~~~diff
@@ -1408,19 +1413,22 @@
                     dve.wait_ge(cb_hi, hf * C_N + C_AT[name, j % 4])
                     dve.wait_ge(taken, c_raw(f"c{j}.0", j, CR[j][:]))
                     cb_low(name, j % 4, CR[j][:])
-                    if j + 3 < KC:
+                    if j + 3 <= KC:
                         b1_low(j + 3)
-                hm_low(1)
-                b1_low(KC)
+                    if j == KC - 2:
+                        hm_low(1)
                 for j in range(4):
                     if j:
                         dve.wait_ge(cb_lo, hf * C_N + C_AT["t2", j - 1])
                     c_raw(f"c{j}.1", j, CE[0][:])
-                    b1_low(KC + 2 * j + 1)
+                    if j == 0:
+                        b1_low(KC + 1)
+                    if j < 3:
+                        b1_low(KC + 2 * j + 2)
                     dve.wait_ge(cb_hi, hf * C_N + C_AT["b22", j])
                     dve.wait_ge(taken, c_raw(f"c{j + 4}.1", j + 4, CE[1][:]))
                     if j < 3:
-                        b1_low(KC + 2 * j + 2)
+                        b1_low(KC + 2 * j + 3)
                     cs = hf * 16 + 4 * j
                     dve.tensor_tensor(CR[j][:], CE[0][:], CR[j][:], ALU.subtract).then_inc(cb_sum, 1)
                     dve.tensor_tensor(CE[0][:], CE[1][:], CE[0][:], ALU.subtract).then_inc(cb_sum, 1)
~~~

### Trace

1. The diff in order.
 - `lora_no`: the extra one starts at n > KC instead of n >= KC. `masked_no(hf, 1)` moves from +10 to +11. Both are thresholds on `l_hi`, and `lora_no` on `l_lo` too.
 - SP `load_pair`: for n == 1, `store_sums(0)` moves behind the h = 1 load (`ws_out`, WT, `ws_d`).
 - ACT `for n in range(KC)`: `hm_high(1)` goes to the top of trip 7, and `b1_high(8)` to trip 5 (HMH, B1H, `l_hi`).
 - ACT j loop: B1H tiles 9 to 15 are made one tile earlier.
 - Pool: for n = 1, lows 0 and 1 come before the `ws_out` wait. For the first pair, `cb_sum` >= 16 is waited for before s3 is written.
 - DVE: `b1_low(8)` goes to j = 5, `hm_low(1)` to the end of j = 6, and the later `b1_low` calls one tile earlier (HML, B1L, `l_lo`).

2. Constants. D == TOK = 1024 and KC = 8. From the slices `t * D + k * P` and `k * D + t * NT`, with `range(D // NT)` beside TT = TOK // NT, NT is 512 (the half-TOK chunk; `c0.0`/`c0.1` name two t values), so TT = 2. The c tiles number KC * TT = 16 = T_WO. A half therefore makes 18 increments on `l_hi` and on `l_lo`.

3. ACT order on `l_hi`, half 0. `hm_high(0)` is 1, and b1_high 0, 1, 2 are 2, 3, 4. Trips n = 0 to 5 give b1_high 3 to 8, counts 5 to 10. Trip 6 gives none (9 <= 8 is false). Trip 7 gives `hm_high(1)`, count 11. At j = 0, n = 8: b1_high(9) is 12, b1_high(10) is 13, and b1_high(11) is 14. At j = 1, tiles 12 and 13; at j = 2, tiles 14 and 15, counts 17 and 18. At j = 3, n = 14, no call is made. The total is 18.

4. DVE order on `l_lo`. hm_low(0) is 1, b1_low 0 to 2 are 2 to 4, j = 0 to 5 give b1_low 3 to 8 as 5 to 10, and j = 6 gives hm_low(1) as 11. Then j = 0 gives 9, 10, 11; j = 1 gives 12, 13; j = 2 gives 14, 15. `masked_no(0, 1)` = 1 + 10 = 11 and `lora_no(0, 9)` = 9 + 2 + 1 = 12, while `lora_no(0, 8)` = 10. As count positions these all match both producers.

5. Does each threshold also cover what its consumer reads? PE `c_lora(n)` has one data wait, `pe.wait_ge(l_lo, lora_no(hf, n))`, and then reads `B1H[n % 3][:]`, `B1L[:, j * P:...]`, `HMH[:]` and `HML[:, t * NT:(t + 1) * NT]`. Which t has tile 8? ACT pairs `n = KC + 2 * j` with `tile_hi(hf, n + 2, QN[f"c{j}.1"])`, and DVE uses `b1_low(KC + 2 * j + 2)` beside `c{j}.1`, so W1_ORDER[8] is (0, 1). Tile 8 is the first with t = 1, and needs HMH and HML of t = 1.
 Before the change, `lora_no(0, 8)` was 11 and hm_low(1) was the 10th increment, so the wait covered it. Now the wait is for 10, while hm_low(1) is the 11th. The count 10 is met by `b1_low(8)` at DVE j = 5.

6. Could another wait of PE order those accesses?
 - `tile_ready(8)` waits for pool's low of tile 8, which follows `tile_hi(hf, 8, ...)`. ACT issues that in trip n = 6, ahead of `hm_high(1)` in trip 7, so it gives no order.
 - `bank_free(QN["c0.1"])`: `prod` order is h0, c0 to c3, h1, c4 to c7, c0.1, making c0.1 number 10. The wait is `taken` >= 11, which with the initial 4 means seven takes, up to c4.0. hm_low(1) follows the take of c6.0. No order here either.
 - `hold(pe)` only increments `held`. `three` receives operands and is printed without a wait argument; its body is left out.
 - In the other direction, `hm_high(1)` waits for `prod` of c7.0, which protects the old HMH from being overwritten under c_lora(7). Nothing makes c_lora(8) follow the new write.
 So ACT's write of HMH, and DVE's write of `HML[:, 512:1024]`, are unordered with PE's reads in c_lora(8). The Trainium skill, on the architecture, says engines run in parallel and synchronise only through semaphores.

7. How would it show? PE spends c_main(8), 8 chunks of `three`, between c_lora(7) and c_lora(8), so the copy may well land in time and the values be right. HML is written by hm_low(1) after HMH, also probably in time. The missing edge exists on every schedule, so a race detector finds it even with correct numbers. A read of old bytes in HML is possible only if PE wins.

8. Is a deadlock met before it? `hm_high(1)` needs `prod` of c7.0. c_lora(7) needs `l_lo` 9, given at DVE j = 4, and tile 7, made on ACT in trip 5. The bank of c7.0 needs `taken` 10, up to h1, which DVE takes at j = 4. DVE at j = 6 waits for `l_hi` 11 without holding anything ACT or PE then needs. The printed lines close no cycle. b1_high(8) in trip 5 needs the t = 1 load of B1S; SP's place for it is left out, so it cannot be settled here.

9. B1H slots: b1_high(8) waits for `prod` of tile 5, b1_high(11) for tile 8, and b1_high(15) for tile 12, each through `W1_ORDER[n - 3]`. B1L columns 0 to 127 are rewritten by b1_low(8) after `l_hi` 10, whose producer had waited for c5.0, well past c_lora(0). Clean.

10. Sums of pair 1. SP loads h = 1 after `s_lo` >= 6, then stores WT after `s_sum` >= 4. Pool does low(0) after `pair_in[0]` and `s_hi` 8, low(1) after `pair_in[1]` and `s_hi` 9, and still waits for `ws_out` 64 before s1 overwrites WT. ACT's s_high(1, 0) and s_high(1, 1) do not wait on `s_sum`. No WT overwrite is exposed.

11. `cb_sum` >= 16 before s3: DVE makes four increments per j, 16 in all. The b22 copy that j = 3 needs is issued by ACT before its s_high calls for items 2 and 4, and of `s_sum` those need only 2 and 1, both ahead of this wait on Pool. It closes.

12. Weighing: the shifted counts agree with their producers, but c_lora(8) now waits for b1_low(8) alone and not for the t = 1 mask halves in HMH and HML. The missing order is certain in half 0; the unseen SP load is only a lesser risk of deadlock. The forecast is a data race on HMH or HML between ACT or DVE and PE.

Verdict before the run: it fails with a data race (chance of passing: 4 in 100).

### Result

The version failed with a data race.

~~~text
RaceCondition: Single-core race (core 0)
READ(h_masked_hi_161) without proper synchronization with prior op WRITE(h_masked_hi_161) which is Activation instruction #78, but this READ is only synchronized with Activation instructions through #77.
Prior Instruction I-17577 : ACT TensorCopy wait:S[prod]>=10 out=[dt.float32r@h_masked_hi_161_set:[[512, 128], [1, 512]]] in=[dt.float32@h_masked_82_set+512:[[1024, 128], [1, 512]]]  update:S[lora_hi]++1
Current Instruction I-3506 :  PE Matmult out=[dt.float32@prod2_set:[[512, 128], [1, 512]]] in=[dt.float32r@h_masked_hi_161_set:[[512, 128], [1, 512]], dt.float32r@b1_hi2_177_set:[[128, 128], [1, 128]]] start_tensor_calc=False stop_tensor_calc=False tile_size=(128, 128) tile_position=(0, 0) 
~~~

==============================

#### EXERCISE GOAL:
Quote, word for word, every line starting at the one that contains "Pool. It closes." and ending with the final line of the entries.

#### WRITTEN SOLUTION:
11. `cb_sum` >= 16 before s3: DVE makes four increments per j, 16 in all. The b22 copy that j = 3 needs is issued by ACT before its s_high calls for items 2 and 4, and of `s_sum` those need only 2 and 1, both ahead of this wait on Pool. It closes.

12. Weighing: the shifted counts agree with their producers, but c_lora(8) now waits for b1_low(8) alone and not for the t = 1 mask halves in HMH and HML. The missing order is certain in half 0; the unseen SP load is only a lesser risk of deadlock. The forecast is a data race on HMH or HML between ACT or DVE and PE.

Verdict before the run: it fails with a data race (chance of passing: 4 in 100).

### Result

The version failed with a data race.

~~~text
RaceCondition: Single-core race (core 0)
READ(h_masked_hi_161) without proper synchronization with prior op WRITE(h_masked_hi_161) which is Activation instruction #78, but this READ is only synchronized with Activation instructions through #77.
Prior Instruction I-17577 : ACT TensorCopy wait:S[prod]>=10 out=[dt.float32r@h_masked_hi_161_set:[[512, 128], [1, 512]]] in=[dt.float32@h_masked_82_set+512:[[1024, 128], [1, 512]]]  update:S[lora_hi]++1
Current Instruction I-3506 :  PE Matmult out=[dt.float32@prod2_set:[[512, 128], [1, 512]]] in=[dt.float32r@h_masked_hi_161_set:[[512, 128], [1, 512]], dt.float32r@b1_hi2_177_set:[[128, 128], [1, 128]]] start_tensor_calc=False stop_tensor_calc=False tile_size=(128, 128) tile_position=(0, 0) 
~~~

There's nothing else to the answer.